[...] People have no rights and he, the psychopath, has no obligations that derive from the "social contract." The psychopath holds himself to be above conventional morality and the law. The psychopath cannot delay gratification. He wants everything and wants it now. His whims, urges, catering to his needs, and the satisfaction of his drives take precedence over the needs, preferences, and emotions of even his nearest and dearest.
Consequently, psychopaths feel no remorse when they hurt or defraud others. They don't possess even the most rudimentary conscience. They rationalize their (often criminal) behavior and intellectualize it. Psychopaths fall prey to their own primitive defense mechanisms (such as narcissism, splitting, and projection). [...] The psychopath projects his own vulnerabilities, weaknesses, and shortcomings unto others and force them to behave the way he expects them to (this defense mechanism is known as "projective identification") [...]

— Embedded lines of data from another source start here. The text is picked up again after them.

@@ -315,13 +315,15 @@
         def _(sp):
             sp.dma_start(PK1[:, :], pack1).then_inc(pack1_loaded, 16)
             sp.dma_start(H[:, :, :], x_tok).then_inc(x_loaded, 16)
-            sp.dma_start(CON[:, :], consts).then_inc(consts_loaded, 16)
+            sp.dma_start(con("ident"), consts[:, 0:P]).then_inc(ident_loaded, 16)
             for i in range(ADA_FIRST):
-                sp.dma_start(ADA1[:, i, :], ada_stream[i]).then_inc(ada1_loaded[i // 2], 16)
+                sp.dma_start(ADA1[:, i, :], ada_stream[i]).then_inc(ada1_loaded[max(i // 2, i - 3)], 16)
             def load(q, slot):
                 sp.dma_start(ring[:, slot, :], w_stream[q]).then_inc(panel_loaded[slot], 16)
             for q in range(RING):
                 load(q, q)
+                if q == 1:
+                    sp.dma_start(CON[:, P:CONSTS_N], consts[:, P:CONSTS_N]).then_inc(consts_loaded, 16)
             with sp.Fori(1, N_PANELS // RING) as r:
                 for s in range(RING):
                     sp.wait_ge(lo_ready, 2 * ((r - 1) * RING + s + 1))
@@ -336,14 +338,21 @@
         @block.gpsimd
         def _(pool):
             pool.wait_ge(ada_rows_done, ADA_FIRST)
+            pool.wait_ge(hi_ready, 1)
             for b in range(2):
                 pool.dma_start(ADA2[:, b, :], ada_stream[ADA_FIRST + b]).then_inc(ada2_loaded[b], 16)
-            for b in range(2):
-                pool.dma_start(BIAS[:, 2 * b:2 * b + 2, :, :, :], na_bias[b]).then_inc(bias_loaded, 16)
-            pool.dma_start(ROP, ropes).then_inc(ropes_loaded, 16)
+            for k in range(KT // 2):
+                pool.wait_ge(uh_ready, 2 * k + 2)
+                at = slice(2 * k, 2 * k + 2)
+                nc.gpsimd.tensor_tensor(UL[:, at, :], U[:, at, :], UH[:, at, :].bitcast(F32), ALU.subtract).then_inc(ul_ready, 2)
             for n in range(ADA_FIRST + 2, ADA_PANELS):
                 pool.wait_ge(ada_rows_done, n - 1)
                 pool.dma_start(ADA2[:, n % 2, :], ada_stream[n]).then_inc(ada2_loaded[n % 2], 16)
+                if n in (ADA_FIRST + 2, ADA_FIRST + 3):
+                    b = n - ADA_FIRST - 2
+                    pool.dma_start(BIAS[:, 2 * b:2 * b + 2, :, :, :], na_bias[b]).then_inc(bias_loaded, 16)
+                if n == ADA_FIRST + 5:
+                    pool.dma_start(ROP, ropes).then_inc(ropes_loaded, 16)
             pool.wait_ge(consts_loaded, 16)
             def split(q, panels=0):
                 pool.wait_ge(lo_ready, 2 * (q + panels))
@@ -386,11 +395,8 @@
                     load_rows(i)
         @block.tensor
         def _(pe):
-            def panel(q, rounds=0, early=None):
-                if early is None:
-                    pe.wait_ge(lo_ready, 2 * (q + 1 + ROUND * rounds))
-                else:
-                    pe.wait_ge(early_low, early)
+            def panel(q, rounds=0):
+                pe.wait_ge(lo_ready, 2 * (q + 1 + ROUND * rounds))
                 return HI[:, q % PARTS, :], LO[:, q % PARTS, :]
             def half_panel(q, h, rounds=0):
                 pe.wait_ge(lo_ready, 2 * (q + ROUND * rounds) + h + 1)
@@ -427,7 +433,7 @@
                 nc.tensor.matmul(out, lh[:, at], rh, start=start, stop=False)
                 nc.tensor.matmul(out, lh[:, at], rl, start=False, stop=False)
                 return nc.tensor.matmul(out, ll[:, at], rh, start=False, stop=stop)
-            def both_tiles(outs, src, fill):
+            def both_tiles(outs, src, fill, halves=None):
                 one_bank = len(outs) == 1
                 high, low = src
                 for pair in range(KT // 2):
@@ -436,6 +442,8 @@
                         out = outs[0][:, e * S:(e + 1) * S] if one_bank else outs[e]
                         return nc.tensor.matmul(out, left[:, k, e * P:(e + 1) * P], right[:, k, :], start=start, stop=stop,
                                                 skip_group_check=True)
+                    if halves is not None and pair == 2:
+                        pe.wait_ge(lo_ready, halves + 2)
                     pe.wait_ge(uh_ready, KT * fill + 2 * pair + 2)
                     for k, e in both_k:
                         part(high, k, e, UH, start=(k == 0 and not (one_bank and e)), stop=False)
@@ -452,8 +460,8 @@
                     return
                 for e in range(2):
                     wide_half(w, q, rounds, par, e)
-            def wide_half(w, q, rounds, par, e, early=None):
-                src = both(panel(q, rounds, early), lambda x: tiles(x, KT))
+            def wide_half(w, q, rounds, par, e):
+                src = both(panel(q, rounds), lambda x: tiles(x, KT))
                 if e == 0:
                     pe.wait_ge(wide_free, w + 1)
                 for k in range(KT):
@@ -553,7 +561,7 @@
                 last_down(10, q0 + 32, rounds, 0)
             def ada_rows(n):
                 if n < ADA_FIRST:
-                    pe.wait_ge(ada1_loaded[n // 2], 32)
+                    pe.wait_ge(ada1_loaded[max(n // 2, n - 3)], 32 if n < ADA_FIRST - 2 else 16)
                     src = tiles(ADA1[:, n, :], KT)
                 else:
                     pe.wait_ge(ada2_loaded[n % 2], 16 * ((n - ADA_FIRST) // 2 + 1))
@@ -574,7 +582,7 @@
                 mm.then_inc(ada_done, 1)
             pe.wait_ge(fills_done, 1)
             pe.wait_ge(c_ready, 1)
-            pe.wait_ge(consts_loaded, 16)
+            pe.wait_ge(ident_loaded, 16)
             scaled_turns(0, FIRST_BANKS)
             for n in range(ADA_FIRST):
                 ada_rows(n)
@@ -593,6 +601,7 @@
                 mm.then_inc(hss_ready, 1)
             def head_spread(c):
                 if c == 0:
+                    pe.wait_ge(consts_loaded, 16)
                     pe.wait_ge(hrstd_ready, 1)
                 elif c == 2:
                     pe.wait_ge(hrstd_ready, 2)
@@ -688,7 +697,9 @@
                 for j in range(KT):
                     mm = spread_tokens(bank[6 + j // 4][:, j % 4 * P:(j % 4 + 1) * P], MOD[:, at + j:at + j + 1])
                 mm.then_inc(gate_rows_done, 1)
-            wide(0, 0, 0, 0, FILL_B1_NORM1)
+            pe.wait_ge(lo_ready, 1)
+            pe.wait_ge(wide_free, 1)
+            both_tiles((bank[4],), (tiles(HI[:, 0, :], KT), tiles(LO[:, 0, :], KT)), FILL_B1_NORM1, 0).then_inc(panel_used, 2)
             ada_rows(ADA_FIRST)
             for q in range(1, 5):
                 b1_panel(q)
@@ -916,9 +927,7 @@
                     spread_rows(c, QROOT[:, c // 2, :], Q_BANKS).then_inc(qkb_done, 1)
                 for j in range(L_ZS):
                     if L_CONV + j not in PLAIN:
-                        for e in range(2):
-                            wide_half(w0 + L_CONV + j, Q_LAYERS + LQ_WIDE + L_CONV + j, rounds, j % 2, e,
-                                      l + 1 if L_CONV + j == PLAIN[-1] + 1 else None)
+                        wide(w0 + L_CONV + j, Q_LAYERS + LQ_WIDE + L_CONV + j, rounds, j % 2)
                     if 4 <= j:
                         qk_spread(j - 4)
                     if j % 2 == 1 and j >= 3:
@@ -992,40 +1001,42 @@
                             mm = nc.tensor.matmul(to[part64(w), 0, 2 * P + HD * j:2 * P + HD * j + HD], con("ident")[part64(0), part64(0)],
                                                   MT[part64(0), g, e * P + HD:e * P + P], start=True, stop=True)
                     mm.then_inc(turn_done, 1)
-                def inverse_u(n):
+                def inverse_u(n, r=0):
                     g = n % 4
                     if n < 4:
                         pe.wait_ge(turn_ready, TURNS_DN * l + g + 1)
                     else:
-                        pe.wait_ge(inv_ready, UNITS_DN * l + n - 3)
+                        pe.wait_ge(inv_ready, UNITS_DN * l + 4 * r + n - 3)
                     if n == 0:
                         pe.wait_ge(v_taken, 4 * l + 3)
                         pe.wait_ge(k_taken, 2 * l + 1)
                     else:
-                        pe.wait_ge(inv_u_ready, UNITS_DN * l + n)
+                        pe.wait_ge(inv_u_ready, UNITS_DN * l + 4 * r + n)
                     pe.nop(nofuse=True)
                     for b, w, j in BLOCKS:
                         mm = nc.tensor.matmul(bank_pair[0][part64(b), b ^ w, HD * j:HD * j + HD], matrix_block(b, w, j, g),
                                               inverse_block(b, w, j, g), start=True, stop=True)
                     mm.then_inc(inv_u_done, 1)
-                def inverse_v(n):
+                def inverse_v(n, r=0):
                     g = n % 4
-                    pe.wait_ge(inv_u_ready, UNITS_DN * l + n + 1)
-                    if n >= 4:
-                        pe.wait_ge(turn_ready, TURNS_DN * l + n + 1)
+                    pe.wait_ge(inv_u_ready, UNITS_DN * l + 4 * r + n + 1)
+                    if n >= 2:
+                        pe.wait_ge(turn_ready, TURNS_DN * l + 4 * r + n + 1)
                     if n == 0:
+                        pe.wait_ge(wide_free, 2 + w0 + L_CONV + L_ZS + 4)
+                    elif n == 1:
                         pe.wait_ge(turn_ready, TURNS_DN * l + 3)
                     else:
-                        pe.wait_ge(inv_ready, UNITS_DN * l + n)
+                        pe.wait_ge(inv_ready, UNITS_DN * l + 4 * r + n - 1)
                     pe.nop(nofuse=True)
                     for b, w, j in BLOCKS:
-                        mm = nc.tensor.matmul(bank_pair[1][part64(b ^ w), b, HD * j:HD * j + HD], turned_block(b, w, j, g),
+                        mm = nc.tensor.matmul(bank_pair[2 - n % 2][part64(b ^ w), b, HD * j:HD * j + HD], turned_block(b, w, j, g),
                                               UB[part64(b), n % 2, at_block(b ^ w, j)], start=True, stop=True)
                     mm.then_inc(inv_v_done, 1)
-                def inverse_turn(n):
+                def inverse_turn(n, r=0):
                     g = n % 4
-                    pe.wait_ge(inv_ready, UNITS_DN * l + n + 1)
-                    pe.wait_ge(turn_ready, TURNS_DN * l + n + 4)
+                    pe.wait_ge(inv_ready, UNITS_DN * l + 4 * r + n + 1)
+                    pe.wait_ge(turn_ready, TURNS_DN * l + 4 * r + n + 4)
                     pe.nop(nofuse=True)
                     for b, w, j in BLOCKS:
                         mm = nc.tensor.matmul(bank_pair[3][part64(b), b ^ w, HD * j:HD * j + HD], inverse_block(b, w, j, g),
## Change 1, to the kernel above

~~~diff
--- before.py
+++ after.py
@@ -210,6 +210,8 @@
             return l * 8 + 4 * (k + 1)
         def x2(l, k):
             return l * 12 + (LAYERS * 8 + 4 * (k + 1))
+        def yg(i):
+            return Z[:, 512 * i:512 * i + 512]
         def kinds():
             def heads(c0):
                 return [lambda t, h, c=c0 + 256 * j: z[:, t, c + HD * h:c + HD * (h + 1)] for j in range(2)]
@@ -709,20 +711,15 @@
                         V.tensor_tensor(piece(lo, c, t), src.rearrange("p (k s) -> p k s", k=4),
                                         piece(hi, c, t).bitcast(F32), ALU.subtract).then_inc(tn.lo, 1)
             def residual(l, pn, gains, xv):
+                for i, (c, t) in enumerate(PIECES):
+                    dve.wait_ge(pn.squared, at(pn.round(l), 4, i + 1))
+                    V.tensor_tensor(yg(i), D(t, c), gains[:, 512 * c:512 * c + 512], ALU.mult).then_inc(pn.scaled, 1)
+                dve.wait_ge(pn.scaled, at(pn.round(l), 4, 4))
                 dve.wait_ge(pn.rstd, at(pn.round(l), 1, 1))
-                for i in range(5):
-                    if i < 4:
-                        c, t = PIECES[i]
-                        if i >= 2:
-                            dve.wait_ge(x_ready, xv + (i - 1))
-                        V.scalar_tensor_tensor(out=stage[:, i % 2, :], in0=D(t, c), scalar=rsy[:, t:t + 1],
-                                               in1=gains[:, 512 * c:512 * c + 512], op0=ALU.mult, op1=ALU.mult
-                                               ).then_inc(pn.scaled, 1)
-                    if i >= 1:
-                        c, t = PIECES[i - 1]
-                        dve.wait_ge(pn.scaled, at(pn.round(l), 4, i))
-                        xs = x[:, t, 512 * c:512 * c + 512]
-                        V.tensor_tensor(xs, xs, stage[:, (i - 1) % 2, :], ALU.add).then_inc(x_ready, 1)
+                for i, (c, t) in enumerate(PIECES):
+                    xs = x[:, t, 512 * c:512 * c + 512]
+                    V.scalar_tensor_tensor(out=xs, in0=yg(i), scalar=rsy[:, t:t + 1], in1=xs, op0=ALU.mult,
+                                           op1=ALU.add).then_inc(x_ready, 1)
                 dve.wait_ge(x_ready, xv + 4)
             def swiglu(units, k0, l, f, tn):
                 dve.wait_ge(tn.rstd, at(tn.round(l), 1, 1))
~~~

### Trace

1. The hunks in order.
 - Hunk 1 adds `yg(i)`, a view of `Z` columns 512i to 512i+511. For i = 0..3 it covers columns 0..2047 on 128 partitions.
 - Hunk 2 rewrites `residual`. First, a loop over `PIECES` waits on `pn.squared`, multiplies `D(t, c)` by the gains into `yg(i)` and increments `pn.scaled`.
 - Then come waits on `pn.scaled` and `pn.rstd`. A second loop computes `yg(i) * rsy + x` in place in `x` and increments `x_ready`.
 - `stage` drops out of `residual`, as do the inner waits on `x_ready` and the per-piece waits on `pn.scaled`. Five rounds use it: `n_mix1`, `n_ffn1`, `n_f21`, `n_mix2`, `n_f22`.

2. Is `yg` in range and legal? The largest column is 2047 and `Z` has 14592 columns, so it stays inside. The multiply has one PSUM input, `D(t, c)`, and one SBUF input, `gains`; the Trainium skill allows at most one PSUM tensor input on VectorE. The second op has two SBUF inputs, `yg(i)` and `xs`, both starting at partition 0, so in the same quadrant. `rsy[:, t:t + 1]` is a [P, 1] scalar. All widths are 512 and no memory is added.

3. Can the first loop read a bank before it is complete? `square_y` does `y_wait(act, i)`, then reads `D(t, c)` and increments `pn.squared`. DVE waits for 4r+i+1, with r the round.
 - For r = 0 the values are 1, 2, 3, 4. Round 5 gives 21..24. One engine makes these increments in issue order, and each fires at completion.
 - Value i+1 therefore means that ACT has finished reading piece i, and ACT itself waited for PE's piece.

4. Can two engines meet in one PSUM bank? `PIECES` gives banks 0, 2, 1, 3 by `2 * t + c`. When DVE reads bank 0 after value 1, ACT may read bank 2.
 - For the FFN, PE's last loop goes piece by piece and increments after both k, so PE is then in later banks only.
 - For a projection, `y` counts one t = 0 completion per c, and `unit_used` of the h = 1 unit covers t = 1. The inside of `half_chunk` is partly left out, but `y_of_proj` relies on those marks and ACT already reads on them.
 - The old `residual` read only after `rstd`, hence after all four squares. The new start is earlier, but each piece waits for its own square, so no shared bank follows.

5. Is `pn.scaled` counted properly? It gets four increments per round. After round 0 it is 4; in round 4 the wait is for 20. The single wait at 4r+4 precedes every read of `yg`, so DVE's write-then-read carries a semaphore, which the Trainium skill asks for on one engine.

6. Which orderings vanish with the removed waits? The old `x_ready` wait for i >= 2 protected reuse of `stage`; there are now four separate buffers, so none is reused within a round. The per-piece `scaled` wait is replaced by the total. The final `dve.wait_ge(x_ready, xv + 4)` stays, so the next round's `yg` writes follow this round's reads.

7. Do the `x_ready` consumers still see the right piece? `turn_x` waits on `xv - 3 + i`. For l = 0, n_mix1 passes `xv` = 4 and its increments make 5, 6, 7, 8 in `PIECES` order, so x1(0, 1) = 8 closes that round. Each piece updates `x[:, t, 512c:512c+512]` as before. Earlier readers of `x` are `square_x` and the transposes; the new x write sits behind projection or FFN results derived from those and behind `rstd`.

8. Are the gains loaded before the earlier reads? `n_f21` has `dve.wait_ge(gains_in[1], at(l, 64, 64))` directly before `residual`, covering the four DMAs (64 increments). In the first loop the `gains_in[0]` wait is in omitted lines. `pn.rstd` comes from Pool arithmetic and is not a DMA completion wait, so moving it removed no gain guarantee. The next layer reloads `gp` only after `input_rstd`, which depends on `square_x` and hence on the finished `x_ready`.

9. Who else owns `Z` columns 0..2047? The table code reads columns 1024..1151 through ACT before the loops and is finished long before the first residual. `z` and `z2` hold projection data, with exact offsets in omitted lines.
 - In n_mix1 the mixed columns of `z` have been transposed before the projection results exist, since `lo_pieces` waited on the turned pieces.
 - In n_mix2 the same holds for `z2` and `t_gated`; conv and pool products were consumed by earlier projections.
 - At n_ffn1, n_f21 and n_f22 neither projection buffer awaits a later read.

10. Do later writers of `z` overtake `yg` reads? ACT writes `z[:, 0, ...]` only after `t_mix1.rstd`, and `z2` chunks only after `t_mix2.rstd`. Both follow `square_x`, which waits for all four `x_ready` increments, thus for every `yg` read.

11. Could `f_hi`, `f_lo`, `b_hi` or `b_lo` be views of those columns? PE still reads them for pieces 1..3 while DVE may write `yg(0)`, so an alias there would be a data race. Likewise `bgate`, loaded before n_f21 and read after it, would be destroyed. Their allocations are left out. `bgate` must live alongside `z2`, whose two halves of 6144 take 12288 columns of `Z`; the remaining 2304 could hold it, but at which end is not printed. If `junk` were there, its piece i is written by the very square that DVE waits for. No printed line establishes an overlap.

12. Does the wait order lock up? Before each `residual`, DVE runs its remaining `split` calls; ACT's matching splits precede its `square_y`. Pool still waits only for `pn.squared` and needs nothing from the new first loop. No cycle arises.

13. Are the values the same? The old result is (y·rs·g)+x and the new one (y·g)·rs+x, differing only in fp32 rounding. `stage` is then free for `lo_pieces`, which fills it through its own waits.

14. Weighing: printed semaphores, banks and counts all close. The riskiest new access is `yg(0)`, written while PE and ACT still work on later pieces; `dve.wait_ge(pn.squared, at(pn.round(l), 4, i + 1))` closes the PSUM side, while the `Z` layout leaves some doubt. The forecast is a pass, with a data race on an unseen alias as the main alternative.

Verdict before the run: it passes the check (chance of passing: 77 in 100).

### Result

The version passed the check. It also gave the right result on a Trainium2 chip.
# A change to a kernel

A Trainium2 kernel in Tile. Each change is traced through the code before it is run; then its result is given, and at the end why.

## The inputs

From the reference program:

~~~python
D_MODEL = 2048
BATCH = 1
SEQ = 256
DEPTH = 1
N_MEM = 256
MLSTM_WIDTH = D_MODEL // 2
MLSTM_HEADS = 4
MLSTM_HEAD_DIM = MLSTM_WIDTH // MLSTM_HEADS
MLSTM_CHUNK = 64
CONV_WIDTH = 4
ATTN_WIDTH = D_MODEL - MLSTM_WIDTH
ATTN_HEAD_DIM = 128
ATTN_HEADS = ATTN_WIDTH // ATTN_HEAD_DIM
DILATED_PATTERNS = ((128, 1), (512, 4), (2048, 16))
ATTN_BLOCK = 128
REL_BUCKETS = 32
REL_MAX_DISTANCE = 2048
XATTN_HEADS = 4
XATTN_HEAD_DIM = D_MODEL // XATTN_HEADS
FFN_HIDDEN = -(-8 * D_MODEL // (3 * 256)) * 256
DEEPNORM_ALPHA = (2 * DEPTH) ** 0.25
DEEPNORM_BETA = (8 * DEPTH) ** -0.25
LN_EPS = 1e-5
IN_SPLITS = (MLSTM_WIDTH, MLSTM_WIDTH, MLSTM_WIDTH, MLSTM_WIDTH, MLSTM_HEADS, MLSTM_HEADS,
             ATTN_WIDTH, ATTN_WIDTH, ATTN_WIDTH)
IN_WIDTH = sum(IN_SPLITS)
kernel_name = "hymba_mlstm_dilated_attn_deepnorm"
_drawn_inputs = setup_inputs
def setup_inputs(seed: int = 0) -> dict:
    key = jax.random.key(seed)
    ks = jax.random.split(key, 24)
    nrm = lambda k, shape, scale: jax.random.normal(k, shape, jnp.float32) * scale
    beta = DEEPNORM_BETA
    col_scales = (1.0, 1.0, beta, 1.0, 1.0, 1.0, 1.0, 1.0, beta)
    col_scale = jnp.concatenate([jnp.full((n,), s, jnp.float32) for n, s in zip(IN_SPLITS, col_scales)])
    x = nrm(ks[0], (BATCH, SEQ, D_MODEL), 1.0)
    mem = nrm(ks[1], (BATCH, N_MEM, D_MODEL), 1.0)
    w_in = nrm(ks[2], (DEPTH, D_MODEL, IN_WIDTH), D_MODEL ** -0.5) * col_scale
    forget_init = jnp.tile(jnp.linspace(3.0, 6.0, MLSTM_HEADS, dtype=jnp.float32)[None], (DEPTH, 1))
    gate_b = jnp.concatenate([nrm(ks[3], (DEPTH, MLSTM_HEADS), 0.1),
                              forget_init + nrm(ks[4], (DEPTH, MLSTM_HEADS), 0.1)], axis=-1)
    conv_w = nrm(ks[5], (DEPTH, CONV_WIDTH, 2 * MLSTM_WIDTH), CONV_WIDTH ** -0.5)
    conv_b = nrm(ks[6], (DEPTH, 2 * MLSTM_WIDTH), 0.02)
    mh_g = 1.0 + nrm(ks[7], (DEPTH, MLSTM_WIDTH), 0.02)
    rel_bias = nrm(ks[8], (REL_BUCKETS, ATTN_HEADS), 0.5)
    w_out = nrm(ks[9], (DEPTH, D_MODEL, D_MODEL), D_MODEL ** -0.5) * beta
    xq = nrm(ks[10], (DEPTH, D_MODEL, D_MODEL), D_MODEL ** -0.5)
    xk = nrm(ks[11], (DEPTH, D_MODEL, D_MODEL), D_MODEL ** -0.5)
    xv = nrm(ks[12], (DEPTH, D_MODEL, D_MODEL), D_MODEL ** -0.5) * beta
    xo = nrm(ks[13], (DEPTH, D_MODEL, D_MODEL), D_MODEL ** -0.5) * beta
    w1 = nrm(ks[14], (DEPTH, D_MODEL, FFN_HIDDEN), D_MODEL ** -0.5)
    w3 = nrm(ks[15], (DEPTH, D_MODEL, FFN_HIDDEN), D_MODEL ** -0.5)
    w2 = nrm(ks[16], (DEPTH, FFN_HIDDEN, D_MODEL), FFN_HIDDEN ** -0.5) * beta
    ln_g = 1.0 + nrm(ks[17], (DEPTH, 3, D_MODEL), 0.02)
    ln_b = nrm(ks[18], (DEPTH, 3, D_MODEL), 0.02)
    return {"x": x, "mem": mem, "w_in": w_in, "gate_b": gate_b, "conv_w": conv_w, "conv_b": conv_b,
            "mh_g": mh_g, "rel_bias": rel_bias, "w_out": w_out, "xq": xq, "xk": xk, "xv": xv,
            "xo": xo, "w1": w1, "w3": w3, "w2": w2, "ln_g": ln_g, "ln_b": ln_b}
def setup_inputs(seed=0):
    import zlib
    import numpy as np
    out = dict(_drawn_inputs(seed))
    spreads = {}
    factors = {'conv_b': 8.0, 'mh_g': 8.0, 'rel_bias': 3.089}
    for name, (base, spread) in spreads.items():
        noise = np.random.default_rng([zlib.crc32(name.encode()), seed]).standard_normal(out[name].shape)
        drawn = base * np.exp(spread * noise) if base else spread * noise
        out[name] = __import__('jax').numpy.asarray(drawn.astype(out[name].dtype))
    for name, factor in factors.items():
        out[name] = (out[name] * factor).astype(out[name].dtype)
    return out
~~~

As to the mechanism you mention - I have read about a similar concept in social psychology - that of self-fulfilling prophecy, a process in which we find confirmation and proof for our stereotypes by creating stereotypical behavior in out-group members through our treatment of them. Word, Zanna & Cooper in 1974 conducted a set of experiments that shows such. In the first study, they asked white students to interview job applicants who were either white or black. The students tended to display discomfort when interviewing the blacks; for instance, they sat further away, stammered, and ended the interview earlier. In a second study, the researchers varied the behavior of the student interviewers so that the latter acted towards a job applicant either the way that the interviewers had acted towards whites or the way they had acted towards blacks in the first study. They found that those applicants who had been interviewed in the way that blacks had been interviewed were judged to be more nervous and less effective than the others.
Great post, Violet Bear!
My dear Figaro - I'm sorry but Violet Bear's post can not be that "great," for the fact that it refers to an experimental study of dubious value - I was reading the other day Leon Festinger's experimental study on cognitive dissonance and I could not help but be skeptical of his method and assumptions. Here it is for y'all to draw your own conclusions, in case mines appear not persuasive enough to ya
In Festinger's classic 1959 experiment, students were asked to spend an hour on boring and tedious tasks (e.g., turning pegs a quarter turn over and over again). The tasks were designed to generate a strong, negative attitude. Once the subjects had done this, the experimenters asked some of them to do a simple favor. They were asked to talk to another subject (actually an actor/confederate) trying to persuade them that the tasks were interesting and engaging. Some participants were paid $20 (inflation adjusted to 2010, equating to $150) for this favor, while another group was paid $1 ($7.50 in 2010 dollars) - the control group was not asked to perform the favor at all.
After someone has performed dissonant behavior, they may find external consonant elements. Par exemple, a snake oil salesman may find a justification for promoting falsehoods (let's say, a large personal gain) - but may otherwise need to change his views about the falsehoods themselves.
When asked to rate the boring tasks at the conclusion of the study (not in the presence of the other "subject"), those in the $1 group rated them more positively than those in the $20 and control groups.
This was explained by Festinger as evidence for Cognitive Dissonance. The researchers theorized that people experienced dissonance between the conflicting cognitions, "I told someone that the task was interesting", and "I actually found it boring." When paid only $1, students were forced to internalize the attitude they were induced to express, because they had no other justification. Those in the $20 condition, however, had an obvious external justification for their behavior, experienced less dissonance, thus did not force themselves to internalize.